What needs to be done:
The response should be an exact copy of every record.

[[ Data extract open ]]

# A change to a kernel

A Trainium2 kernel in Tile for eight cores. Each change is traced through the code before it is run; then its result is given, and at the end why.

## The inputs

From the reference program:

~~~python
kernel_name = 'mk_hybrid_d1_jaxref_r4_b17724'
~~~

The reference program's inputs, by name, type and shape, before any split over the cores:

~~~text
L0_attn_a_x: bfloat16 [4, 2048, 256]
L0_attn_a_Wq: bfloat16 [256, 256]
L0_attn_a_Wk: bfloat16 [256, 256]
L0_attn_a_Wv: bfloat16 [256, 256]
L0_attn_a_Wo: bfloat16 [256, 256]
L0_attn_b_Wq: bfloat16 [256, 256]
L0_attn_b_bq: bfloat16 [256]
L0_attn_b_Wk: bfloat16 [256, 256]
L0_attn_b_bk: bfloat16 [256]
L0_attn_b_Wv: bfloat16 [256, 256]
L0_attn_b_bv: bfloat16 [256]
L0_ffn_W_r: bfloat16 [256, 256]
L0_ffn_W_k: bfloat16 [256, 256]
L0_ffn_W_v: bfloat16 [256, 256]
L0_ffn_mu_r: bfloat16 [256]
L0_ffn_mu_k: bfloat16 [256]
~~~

[[ Data extract closed ]]

Solved problem:
# A change to a kernel

A Trainium2 kernel in Tile for eight cores. Each change is traced through the code before it is run; then its result is given, and at the end why.

## The inputs

From the reference program:

~~~python
kernel_name = 'mk_hybrid_d1_jaxref_r4_b17724'
~~~

The reference program's inputs, by name, type and shape, before any split over the cores:

~~~text
L0_attn_a_x: bfloat16 [4, 2048, 256]
L0_attn_a_Wq: bfloat16 [256, 256]
L0_attn_a_Wk: bfloat16 [256, 256]
L0_attn_a_Wv: bfloat16 [256, 256]
L0_attn_a_Wo: bfloat16 [256, 256]
L0_attn_b_Wq: bfloat16 [256, 256]
L0_attn_b_bq: bfloat16 [256]
L0_attn_b_Wk: bfloat16 [256, 256]
L0_attn_b_bk: bfloat16 [256]
L0_attn_b_Wv: bfloat16 [256, 256]
L0_attn_b_bv: bfloat16 [256]
L0_ffn_W_r: bfloat16 [256, 256]
L0_ffn_W_k: bfloat16 [256, 256]
L0_ffn_W_v: bfloat16 [256, 256]
L0_ffn_mu_r: bfloat16 [256]
L0_ffn_mu_k: bfloat16 [256]
~~~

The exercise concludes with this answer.